Before I joined the others in the commons room, Byrne said he had a gift for me. Charli had dropped by with a book for me again. My girl made a trip just to get me that book, to share more of herself with me. To say the pleasure that ripped through me when I saw another note from her made me weak and hard at the same time was putting it lightly.
This special thing between us made me feel so connected to her. Charli felt free to share things with me this way that I knew were hard for her to share at all. That made me love her a little more. I spent a long time reading over her note today and my chest was tight when I finished.
Cage
,
“Hard is trying to rebuild yourself, piece by piece, with no instruction book, and no clue as to where all the important bits are supposed to go.”

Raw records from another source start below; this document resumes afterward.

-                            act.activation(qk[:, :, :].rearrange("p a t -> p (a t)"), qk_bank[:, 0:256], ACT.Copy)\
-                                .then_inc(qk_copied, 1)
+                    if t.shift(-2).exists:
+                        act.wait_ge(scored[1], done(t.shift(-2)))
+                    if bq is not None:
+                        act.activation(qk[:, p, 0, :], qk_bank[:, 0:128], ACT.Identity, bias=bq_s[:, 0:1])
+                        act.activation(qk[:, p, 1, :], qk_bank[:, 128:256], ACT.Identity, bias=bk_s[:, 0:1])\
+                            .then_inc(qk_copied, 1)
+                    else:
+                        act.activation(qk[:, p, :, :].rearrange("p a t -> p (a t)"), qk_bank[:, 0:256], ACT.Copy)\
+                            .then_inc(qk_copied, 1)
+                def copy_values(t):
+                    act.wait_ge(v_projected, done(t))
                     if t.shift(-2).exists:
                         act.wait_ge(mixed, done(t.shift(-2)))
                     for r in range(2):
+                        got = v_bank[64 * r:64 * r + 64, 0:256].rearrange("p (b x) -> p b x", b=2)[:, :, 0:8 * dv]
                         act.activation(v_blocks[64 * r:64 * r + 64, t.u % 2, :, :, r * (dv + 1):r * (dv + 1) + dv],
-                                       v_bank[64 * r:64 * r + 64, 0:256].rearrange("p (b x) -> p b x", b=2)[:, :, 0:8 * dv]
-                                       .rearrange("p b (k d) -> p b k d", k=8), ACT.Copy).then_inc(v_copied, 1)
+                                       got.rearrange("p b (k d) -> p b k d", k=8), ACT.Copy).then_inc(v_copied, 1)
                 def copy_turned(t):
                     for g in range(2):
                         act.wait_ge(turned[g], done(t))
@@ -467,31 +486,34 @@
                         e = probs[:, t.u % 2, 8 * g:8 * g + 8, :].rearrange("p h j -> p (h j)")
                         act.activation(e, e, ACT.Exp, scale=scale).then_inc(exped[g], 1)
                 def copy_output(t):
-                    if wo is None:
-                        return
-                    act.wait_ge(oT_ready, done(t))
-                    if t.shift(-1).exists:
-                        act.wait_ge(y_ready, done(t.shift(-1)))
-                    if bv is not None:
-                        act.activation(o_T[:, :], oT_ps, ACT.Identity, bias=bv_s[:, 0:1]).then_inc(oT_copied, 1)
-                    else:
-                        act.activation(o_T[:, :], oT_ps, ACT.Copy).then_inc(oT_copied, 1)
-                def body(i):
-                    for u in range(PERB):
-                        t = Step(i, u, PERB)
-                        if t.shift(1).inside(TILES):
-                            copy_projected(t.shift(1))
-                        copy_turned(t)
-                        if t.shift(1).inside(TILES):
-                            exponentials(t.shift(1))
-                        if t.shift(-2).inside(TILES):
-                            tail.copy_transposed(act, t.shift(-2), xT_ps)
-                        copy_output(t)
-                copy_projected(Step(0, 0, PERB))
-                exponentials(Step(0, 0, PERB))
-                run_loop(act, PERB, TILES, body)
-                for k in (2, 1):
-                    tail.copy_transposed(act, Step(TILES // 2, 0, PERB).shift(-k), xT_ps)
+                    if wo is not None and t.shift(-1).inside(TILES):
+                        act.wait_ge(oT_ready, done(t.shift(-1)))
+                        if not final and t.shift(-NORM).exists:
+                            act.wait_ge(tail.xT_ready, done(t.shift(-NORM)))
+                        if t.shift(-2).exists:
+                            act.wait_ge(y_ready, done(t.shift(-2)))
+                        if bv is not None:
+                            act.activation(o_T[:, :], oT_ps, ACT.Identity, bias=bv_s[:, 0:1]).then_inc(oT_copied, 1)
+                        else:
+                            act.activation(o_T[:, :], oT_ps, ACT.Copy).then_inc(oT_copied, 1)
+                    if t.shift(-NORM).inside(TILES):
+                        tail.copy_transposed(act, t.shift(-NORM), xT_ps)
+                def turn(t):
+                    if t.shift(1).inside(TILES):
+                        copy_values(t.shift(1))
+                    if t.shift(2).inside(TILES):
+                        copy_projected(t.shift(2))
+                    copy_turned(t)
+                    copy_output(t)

I feel like lots of my important bits are you. This thing between us. This city. The library. This cottage. I feel like I could never have put my pieces together back home because they were never there. They were always here. Since I was little, I wanted to go to the city. Not New York or LA because they seemed more dead than alive. Maybe Chicago, I always said. I never thought I might have the courage. Then one day I realized I had it. Just enough. I packed my truck up with no idea where I was going to stay, what I was going to do, or who I was going to meet.
My mama would have been so excited. My mama...she is really the ghost that haunts me. The memory of her and the memory of Tucker both haunted me back home. So maybe back home is my real ghost. My mama died a slow, agonizing death at the hands of cancer. It ate at her body but never her spirit. I didn’t even know until it was almost too late. When I did, I shackled myself to that town hoping that we could save her. My dreams were always beyond those borders though. I think she passed quicker knowing I was holding on. So I could let go. I had dreams and mama wanted me to chase them.